Problem to solve: Exactly the line that contains "- In the pass" and the lines following it to the end of the data are to be reproduced, and nothing more.

Saved data entries:
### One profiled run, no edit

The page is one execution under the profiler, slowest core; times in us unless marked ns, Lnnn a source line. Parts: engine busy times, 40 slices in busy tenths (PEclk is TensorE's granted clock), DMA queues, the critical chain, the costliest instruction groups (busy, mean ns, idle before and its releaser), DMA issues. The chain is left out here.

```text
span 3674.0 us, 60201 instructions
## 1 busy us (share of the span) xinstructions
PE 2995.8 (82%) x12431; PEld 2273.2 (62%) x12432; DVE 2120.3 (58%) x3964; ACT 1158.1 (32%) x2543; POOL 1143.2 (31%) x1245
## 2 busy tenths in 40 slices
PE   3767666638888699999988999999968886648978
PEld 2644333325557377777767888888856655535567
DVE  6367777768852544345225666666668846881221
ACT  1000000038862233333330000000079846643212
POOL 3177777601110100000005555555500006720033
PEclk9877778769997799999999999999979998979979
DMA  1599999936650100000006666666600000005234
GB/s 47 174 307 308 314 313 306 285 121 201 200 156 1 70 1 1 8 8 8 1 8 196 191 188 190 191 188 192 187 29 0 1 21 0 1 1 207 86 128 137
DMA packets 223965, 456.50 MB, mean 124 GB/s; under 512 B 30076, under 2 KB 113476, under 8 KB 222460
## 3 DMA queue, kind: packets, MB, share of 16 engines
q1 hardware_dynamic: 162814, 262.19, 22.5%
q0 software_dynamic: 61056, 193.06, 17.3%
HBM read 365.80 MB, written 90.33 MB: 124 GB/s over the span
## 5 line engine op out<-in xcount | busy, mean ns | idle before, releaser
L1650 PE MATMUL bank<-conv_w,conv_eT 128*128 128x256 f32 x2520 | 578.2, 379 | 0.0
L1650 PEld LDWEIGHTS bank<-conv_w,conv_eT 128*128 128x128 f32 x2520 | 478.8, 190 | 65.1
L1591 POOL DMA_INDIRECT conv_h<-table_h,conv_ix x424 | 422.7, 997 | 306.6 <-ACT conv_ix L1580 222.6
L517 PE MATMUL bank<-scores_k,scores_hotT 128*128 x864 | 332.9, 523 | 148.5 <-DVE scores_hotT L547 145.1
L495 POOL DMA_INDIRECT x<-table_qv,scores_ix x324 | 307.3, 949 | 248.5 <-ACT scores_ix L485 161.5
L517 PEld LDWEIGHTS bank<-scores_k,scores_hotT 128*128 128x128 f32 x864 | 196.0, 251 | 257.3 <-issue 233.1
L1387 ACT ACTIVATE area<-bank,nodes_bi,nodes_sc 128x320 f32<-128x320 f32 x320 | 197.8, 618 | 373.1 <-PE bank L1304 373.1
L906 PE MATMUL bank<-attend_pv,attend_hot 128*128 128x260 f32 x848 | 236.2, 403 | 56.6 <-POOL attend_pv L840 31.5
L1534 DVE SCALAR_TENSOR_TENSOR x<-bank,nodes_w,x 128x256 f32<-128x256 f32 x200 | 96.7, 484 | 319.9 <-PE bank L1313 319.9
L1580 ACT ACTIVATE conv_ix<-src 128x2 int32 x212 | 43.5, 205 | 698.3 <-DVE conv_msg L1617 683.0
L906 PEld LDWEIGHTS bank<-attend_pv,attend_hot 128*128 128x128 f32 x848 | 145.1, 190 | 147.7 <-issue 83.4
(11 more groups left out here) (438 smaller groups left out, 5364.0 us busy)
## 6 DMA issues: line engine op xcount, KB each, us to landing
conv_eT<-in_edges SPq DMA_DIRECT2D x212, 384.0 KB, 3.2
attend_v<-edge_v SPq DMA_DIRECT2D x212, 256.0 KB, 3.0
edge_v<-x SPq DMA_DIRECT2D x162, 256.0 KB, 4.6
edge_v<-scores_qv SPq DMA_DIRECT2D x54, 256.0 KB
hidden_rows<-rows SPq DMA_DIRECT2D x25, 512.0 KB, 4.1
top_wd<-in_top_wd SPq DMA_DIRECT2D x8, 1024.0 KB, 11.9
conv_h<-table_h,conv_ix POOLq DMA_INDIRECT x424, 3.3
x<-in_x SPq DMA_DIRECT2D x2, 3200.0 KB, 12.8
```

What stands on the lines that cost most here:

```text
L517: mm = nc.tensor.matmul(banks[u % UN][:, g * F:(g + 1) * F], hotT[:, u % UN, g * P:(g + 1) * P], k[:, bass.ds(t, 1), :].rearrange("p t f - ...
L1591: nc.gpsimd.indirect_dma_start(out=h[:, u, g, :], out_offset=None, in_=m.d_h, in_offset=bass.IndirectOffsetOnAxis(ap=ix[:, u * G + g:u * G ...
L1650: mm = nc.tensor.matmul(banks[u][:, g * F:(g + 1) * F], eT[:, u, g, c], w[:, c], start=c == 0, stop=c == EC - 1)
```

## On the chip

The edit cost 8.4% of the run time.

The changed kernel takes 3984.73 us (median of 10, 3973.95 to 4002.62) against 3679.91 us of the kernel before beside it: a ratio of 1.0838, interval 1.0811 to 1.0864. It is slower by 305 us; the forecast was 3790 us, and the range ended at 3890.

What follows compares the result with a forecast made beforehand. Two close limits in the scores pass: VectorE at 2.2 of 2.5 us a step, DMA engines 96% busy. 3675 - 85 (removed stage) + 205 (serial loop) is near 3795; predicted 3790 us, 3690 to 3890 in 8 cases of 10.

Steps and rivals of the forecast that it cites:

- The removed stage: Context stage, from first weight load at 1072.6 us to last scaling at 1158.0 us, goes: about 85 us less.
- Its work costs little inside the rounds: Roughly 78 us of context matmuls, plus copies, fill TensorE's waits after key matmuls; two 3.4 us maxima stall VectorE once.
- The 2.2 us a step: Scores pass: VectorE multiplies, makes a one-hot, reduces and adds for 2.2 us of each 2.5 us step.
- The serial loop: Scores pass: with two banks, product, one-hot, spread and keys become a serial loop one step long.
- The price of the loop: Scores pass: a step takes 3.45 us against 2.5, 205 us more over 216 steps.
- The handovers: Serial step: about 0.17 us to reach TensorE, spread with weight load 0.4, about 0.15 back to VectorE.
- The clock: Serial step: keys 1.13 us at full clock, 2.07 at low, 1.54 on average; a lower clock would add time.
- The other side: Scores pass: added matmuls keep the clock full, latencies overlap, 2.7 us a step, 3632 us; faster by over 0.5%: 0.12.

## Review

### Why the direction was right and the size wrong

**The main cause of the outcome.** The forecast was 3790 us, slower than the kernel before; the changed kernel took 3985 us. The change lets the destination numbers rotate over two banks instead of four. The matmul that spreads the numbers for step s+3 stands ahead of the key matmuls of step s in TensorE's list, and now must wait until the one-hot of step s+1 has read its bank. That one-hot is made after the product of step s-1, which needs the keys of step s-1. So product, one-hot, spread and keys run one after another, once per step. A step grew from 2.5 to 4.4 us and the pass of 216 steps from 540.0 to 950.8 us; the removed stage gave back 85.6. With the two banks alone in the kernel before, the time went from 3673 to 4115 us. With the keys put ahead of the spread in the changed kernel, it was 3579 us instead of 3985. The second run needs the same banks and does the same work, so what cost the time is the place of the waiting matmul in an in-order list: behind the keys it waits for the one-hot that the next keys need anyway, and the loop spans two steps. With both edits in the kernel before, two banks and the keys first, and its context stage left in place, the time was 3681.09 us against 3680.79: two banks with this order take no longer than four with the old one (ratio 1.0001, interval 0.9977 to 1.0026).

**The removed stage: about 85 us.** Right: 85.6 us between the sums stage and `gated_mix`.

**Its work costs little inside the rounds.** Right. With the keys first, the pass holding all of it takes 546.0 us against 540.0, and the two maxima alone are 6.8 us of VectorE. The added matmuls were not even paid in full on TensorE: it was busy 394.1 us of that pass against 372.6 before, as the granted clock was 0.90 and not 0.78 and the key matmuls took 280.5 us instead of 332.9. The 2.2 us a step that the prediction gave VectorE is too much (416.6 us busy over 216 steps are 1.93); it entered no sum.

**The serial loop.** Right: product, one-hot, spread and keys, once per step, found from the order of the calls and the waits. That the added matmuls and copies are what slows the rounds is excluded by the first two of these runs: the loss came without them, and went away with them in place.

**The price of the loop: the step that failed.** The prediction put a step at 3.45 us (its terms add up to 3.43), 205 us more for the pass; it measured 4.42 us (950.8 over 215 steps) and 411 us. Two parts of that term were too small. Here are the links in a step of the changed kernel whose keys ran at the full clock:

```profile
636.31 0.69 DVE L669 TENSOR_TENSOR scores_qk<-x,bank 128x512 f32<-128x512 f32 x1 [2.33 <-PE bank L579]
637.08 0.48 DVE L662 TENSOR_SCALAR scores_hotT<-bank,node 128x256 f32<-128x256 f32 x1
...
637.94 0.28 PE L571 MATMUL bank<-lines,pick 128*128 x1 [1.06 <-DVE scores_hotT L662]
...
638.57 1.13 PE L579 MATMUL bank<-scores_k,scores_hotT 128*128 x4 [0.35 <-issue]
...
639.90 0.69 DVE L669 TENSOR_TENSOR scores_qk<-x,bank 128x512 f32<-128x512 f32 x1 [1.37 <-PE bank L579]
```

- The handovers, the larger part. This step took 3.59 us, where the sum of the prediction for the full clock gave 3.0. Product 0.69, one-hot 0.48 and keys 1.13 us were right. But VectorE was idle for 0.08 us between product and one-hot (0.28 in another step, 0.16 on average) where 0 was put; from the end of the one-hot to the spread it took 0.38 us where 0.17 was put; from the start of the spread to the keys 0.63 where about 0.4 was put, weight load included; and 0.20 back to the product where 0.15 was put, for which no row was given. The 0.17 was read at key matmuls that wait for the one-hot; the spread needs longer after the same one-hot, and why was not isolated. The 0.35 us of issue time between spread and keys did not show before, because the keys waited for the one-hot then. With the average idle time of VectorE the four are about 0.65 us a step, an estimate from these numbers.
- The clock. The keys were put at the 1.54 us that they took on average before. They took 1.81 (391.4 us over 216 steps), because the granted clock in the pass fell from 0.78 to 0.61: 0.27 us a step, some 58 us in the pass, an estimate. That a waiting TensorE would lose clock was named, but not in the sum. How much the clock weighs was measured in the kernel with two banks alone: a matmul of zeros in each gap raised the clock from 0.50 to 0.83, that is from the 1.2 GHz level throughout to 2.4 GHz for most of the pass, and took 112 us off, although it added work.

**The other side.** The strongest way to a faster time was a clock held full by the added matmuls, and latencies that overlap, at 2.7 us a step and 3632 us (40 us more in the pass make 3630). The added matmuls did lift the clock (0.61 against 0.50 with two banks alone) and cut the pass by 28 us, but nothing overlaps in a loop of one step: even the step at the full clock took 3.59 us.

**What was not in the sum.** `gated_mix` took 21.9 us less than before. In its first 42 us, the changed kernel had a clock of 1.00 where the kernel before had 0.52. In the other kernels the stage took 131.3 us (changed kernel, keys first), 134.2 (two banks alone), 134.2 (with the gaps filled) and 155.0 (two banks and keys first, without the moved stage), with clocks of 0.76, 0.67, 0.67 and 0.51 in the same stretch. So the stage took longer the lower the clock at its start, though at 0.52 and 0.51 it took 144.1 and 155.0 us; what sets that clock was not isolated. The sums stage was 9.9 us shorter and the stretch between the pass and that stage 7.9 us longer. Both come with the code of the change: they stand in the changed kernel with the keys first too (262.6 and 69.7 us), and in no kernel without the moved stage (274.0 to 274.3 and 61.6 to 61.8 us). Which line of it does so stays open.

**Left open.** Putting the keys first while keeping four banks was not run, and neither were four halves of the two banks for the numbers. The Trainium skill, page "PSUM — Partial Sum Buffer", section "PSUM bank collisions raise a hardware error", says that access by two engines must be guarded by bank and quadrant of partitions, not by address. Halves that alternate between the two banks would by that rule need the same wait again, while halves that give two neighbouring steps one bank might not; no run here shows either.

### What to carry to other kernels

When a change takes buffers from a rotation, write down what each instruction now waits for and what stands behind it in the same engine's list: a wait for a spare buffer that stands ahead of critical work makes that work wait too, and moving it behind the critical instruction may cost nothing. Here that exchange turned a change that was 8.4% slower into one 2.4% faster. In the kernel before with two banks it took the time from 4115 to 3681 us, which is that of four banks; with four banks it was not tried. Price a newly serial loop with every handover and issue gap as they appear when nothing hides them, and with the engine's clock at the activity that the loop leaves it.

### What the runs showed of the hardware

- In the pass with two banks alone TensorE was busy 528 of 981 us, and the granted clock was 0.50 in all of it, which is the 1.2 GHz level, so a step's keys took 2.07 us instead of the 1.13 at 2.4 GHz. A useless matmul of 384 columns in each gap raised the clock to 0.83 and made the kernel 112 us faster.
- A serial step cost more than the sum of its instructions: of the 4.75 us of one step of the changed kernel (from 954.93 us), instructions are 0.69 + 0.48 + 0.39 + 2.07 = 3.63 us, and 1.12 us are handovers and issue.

Exercise result:
- In the pass with two banks alone TensorE was busy 528 of 981 us, and the granted clock was 0.50 in all of it, which is the 1.2 GHz level, so a step's keys took 2.07 us instead of the 1.13 at 2.4 GHz. A useless matmul of 384 columns in each gap raised the clock to 0.83 and made the kernel 112 us faster.
- A serial step cost more than the sum of its instructions: of the 4.75 us of one step of the changed kernel (from 954.93 us), instructions are 0.69 + 0.48 + 0.39 + 2.07 = 3.63 us, and 1.12 us are handovers and issue.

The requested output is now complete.